5) A thermal power station shall be capable of self-starting at least one unit after a
forced shut down without support from the external grid.
6) The first unit shall be capable of energising a portion of the power system within
four hours of shutdown.
B) Technical Requirements For Black Start Facilities
1) Each black start facility shall be available at least 90% of the year as long as
maintenance and repairs are coordinated such that there is at least one
facility available all the time.
2) Geographical location of a unit capable of black starting has to allow for
restoration without technical constraints.

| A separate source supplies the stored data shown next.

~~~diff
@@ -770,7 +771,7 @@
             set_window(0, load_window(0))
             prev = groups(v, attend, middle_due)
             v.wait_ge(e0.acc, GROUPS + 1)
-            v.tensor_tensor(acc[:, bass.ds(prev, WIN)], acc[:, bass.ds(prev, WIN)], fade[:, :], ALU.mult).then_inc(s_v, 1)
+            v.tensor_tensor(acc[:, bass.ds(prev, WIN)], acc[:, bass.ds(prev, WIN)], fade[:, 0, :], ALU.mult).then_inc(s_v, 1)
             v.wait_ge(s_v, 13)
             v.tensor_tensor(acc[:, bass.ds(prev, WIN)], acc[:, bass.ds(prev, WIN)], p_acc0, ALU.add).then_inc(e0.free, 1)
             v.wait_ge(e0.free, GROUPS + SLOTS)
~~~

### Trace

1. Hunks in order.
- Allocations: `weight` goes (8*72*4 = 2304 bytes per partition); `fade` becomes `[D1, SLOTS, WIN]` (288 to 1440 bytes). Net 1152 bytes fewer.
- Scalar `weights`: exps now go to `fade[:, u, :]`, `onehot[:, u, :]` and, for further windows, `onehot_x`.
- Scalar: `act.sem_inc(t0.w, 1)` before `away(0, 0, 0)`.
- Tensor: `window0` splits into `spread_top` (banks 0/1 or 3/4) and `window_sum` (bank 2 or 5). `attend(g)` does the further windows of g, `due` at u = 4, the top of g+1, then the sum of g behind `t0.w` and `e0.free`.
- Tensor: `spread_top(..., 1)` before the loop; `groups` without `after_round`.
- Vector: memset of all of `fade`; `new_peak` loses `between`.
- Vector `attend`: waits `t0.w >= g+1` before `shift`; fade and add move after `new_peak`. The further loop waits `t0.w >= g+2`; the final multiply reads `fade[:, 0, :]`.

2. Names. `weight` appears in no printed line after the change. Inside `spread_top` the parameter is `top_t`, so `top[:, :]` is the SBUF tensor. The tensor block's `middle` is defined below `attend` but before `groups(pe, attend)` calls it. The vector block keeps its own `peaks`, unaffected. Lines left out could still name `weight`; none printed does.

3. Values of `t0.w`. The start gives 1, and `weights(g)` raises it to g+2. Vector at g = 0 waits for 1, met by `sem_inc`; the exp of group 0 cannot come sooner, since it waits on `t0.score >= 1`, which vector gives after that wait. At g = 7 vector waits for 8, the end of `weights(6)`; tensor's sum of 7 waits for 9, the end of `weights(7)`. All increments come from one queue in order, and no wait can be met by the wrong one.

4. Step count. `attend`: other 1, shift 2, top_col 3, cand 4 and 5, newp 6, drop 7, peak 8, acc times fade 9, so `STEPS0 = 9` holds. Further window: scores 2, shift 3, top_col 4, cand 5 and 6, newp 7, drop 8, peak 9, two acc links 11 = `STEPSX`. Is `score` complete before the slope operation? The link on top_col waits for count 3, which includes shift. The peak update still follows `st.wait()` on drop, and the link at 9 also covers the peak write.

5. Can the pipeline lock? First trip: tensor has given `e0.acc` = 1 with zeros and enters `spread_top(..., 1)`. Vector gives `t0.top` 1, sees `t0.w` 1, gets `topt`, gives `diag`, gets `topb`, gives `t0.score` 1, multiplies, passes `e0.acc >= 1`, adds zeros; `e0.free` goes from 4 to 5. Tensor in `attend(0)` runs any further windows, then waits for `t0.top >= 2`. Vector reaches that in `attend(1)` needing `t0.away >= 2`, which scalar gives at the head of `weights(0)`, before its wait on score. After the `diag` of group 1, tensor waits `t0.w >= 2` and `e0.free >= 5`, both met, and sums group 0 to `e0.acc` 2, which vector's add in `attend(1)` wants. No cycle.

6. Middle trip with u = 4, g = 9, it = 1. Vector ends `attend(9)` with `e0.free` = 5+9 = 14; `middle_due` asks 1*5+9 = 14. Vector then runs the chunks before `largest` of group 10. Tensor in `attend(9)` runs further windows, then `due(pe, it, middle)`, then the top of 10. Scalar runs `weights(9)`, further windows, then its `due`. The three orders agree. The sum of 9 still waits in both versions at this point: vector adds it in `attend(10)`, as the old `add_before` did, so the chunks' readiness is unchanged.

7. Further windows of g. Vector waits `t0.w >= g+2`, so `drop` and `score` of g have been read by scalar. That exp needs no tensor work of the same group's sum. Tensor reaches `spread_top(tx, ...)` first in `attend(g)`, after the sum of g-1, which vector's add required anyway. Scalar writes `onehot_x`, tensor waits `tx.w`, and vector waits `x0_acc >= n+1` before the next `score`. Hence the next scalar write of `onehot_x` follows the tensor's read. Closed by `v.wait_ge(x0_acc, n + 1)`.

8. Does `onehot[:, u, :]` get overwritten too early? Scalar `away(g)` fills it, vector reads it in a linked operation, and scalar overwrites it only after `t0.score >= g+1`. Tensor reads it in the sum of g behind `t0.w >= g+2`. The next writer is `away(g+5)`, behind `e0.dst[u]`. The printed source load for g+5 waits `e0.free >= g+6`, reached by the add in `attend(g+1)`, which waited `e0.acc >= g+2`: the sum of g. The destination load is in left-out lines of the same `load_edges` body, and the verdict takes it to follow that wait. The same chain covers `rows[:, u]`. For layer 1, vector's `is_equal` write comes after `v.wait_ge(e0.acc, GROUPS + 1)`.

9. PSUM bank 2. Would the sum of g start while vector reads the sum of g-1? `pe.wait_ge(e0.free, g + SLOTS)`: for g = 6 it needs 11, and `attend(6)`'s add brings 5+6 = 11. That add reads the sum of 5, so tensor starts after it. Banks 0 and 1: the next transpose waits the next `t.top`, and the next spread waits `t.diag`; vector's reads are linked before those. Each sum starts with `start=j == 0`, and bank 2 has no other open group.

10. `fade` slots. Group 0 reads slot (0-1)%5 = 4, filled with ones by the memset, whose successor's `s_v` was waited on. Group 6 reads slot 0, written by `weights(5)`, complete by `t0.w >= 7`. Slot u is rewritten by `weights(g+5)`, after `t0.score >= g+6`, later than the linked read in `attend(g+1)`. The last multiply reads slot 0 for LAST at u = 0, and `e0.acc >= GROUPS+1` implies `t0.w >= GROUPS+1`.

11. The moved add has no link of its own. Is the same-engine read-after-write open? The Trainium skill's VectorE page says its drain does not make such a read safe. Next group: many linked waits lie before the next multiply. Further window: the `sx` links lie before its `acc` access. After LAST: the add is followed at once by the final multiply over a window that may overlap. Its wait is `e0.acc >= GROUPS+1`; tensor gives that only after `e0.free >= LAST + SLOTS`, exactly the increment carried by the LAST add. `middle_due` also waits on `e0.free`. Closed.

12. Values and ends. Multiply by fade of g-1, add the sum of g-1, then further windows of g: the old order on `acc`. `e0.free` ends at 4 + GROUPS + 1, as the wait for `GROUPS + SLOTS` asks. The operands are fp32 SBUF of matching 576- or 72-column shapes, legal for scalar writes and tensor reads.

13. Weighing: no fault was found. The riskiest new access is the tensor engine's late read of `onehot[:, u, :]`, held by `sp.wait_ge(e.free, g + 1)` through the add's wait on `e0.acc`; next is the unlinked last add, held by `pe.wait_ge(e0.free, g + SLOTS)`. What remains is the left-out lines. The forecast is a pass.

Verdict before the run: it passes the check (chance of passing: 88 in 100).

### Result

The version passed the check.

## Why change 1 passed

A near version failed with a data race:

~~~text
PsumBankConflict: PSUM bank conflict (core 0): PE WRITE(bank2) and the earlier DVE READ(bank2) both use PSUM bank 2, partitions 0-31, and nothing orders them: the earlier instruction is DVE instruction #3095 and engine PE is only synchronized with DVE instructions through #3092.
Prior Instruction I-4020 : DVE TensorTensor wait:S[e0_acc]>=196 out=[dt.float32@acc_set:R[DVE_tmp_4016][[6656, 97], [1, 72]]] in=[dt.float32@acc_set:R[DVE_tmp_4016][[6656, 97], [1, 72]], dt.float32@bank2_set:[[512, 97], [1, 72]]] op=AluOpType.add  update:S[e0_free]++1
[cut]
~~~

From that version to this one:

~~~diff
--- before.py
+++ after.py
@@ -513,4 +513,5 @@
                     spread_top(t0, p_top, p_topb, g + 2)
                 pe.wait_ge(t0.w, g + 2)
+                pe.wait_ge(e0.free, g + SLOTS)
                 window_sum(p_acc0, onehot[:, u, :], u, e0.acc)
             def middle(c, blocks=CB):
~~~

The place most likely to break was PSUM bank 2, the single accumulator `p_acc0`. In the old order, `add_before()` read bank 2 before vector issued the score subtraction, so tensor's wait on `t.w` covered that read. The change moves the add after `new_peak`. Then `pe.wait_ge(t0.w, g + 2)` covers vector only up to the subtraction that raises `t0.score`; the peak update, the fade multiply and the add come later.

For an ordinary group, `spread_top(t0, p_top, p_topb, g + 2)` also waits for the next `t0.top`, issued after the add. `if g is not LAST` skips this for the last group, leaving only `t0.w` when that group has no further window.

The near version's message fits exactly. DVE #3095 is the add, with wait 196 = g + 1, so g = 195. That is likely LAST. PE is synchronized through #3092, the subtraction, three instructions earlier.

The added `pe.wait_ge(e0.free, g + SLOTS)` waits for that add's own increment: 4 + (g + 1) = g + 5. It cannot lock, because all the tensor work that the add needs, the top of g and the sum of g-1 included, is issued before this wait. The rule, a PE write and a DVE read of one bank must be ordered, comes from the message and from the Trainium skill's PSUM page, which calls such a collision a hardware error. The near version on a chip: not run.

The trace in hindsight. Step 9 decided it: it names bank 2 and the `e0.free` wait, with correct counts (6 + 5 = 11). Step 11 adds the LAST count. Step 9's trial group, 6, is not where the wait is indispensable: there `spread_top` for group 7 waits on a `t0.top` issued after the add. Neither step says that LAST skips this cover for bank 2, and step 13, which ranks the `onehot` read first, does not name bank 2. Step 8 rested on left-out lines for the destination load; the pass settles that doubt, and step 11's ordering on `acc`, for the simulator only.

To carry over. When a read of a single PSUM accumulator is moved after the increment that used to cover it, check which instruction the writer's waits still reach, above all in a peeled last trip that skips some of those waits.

3) The station shall conduct periodic diesel generator compliance monitoring
tests as required by the System Operator. These tests include testing the self-
start facility and monitoring fuel and water levels.
Periodic self-start tests involve;
Full Speed No Load [FSNL] – run machine once a week for 2 hours
Full Speed Base Load [FSBL] – run machine once a month for 3 hours
o The tests are done to “heat soak” the machines, so reducing the
risk of rotor and stator misalignment of the diesel generator.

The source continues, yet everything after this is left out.